• [Task directions]: Please copy out all lines of the entries that contain the word "mean".

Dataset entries
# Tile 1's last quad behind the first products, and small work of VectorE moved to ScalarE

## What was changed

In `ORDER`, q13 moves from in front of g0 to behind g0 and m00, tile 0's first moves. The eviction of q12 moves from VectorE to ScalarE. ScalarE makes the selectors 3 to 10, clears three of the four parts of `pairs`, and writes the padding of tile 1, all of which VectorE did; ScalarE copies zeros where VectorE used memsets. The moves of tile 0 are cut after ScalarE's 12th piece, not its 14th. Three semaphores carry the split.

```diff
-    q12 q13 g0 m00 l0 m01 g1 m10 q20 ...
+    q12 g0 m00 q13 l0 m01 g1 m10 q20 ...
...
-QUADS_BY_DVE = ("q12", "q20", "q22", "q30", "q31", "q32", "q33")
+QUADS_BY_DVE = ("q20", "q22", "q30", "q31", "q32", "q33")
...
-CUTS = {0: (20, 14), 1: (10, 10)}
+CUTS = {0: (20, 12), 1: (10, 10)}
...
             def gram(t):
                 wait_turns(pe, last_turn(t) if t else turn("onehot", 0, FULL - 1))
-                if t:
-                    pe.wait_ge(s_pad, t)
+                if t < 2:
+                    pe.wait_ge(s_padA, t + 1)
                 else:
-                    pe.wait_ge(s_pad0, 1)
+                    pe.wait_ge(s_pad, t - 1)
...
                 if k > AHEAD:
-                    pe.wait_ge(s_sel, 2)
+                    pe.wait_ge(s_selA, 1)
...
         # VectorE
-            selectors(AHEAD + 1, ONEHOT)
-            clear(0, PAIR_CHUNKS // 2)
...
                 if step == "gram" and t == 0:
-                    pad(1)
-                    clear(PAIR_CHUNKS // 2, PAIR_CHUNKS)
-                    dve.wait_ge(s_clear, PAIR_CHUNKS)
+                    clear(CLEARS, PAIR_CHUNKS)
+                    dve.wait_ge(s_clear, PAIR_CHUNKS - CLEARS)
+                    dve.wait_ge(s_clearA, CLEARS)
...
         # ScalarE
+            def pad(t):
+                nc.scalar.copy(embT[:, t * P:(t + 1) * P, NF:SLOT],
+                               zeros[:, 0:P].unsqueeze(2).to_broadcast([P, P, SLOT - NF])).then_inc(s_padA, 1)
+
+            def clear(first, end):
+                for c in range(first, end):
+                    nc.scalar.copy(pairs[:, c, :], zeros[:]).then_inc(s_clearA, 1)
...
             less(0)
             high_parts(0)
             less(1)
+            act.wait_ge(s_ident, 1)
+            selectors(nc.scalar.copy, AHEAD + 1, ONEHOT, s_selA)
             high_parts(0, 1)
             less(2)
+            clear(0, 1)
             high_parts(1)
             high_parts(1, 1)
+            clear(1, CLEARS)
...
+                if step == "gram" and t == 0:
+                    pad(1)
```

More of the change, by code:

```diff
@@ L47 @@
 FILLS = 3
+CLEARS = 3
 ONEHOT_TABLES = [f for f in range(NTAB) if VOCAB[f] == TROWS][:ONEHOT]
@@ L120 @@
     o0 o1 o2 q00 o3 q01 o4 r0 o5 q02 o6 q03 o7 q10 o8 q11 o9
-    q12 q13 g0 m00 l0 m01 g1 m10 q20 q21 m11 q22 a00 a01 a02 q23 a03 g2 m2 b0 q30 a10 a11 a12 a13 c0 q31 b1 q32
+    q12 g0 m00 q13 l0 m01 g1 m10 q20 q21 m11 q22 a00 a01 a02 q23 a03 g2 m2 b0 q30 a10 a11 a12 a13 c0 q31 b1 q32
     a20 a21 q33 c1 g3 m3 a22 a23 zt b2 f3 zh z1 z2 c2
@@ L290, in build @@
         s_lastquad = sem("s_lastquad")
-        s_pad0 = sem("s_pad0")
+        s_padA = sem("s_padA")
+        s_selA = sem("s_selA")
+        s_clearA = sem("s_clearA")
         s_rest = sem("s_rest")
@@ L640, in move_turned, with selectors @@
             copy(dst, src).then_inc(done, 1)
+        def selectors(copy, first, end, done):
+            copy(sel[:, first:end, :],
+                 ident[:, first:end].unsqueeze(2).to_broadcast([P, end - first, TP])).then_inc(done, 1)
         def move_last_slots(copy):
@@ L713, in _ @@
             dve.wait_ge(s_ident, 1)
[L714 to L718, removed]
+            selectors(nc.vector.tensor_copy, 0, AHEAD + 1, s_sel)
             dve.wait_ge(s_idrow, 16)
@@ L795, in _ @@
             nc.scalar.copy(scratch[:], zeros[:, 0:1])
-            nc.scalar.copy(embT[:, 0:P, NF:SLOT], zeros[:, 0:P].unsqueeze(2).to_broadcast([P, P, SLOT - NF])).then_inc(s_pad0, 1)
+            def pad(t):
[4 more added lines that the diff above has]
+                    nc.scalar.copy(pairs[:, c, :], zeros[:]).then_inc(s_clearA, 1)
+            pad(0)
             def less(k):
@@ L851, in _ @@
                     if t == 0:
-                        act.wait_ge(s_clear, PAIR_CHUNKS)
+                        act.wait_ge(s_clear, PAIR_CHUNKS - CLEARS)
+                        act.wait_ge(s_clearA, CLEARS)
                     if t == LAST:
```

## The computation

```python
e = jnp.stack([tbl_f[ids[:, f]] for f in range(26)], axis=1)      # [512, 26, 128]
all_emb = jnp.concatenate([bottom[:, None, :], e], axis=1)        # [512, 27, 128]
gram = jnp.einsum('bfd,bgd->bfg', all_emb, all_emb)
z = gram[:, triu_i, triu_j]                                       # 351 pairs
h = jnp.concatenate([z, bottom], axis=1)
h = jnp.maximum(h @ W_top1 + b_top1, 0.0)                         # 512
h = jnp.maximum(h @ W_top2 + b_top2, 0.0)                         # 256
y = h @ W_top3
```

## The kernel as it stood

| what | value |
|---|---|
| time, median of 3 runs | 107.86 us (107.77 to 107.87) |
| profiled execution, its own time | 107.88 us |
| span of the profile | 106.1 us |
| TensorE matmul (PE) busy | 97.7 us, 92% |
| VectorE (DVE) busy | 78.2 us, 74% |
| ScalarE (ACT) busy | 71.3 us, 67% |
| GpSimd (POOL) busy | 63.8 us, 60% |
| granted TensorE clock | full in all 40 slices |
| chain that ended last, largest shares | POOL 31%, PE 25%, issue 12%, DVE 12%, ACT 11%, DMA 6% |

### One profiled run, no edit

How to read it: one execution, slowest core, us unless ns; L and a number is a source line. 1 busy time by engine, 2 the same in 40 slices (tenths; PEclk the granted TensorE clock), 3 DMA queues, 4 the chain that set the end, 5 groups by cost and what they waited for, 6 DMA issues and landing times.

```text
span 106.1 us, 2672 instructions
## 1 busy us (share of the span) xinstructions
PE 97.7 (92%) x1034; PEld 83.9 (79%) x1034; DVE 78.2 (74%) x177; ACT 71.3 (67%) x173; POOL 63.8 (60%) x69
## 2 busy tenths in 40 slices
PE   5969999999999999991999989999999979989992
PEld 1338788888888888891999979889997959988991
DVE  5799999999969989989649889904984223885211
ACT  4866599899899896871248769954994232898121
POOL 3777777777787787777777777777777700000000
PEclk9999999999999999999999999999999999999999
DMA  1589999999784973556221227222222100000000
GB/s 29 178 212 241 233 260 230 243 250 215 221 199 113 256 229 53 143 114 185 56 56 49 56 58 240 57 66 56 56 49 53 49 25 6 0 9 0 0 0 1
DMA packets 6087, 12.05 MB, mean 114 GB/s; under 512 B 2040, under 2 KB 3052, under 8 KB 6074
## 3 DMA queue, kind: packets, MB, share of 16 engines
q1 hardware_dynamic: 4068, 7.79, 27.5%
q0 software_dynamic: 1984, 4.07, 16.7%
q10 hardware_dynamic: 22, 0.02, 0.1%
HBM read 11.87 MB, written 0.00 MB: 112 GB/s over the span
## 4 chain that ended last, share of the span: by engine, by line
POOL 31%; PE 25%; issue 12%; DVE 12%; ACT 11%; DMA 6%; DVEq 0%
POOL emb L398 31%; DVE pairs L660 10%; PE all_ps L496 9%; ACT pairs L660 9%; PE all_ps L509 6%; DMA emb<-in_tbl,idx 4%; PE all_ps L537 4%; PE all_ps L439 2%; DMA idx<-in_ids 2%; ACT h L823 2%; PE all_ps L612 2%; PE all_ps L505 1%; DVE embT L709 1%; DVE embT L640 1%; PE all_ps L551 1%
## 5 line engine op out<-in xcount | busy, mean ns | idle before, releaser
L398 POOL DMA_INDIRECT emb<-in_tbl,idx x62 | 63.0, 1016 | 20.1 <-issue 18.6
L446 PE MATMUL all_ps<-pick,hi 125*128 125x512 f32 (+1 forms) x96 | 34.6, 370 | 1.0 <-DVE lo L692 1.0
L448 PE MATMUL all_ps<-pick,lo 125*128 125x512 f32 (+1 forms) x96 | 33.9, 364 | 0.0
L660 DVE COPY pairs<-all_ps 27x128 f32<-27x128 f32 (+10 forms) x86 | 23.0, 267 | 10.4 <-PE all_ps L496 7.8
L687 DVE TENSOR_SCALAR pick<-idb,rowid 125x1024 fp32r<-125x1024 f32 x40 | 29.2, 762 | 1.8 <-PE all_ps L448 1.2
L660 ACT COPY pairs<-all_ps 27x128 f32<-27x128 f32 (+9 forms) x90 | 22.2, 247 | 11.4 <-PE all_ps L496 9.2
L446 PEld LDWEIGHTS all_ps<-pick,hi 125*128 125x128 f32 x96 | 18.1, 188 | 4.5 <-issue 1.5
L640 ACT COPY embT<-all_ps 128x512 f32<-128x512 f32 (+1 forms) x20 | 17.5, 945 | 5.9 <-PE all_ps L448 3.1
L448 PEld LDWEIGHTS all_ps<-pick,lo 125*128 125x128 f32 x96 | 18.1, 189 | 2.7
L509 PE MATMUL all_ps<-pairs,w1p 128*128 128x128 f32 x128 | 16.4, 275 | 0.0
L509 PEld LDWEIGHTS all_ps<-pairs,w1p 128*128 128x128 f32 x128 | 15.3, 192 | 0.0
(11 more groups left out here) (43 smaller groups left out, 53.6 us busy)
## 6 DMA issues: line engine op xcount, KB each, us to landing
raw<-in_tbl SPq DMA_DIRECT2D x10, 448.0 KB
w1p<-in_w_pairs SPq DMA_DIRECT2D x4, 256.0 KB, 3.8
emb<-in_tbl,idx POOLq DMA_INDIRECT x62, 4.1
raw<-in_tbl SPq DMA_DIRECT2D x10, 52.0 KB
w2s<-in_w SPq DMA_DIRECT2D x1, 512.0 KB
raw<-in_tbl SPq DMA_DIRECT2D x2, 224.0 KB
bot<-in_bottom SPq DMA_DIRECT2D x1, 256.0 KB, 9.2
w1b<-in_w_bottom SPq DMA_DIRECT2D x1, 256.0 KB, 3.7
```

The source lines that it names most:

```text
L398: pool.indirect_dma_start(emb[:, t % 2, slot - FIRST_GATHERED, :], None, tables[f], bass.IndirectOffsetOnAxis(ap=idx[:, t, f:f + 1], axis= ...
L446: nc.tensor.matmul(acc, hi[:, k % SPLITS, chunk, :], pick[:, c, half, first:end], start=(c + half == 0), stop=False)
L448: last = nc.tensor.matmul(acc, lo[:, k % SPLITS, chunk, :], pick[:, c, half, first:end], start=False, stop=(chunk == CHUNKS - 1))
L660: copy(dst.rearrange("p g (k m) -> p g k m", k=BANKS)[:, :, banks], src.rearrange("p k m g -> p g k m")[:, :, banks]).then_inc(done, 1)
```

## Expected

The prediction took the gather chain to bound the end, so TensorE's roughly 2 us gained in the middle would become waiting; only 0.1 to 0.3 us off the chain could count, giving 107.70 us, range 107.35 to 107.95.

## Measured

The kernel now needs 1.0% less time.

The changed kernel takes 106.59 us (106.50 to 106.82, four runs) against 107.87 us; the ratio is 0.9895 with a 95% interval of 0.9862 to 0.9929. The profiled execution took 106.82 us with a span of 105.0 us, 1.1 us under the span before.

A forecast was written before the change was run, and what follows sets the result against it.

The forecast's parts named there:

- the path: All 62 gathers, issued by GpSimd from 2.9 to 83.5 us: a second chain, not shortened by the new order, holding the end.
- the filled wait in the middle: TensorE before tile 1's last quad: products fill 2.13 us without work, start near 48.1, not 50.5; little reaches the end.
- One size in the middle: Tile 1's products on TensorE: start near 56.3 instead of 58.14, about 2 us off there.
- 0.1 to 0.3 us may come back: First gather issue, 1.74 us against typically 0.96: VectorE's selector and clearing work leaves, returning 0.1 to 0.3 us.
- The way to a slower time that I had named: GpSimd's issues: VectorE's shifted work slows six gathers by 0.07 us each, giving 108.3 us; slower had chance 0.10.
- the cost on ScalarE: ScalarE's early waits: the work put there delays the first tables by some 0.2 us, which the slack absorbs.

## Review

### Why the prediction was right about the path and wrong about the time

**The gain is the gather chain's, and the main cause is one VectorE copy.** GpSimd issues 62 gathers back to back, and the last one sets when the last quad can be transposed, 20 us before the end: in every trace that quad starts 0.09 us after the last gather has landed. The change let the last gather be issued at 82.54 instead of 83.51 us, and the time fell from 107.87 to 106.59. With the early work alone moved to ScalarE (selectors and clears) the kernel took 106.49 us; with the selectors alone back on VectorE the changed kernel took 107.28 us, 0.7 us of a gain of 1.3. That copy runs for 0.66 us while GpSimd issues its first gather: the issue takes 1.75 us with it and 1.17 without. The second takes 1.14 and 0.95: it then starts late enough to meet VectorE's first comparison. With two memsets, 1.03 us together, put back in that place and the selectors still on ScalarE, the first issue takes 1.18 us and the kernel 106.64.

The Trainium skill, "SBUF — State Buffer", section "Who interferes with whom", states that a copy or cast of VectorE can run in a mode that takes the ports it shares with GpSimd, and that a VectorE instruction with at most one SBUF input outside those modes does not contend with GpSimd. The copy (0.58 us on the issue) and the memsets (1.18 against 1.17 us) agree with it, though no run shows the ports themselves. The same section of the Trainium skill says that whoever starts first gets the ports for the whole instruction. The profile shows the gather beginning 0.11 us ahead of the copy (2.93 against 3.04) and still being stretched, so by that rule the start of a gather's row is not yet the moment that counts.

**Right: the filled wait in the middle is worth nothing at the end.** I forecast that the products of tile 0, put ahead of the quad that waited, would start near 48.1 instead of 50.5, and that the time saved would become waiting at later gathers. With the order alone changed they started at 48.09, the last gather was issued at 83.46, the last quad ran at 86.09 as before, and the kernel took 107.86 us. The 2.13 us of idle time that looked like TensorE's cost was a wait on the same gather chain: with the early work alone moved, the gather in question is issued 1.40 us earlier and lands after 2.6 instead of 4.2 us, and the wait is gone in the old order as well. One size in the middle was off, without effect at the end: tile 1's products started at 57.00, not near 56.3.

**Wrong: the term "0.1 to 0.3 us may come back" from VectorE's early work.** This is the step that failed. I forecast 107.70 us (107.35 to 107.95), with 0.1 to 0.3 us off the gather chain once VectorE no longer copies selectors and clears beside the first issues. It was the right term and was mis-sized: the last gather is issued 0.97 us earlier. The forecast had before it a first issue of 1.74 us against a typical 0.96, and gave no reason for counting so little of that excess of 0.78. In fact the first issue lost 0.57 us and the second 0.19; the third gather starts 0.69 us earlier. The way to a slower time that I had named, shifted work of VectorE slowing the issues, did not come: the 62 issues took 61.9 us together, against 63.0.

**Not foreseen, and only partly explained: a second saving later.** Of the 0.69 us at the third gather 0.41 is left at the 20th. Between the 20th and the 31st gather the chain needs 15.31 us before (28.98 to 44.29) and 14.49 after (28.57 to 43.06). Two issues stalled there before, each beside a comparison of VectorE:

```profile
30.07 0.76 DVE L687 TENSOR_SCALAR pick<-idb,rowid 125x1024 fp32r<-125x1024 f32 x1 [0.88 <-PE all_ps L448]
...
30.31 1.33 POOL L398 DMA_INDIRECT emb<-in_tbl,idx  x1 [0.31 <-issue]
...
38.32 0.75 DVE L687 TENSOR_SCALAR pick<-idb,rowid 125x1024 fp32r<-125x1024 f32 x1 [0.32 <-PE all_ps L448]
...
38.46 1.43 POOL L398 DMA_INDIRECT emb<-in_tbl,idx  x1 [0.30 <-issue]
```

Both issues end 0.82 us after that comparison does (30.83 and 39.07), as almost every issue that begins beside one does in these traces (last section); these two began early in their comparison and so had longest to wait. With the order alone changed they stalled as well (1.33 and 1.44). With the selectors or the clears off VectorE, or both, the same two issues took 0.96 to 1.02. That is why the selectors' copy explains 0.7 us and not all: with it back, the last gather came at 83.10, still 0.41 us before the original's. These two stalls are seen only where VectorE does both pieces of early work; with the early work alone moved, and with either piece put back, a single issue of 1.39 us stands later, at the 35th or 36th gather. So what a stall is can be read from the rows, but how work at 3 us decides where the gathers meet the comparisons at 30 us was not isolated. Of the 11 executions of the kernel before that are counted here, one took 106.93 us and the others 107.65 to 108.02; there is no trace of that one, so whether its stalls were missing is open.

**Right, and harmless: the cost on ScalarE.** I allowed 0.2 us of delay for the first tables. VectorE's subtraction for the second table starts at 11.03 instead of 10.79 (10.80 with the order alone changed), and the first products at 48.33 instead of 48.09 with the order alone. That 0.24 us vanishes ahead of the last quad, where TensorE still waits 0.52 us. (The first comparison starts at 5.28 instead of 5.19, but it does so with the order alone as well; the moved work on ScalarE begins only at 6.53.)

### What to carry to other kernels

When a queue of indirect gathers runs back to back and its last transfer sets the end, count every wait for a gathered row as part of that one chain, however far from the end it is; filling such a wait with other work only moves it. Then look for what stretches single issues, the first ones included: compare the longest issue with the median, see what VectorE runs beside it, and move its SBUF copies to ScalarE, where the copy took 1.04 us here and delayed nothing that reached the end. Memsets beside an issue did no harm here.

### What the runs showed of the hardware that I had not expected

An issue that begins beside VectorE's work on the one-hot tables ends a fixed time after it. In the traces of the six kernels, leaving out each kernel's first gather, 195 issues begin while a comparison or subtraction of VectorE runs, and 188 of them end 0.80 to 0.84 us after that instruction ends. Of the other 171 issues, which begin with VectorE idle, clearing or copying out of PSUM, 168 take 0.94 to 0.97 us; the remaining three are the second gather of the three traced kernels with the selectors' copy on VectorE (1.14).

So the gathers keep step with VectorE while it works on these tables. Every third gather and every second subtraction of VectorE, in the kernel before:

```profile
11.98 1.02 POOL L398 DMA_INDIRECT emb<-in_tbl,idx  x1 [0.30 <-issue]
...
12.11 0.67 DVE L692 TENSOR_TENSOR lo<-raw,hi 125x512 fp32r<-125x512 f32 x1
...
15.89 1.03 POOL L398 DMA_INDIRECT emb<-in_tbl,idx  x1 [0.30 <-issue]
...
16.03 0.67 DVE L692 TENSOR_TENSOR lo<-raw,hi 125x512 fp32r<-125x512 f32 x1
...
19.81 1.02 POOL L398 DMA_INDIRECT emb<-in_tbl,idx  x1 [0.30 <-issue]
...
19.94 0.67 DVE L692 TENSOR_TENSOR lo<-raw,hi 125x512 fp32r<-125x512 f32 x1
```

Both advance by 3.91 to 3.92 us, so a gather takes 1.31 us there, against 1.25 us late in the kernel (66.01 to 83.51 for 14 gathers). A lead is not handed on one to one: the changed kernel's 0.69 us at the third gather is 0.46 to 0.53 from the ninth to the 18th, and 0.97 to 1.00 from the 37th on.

• [Written response]:
DMA packets 6087, 12.05 MB, mean 114 GB/s; under 512 B 2040, under 2 KB 3052, under 8 KB 6074
## 5 line engine op out<-in xcount | busy, mean ns | idle before, releaser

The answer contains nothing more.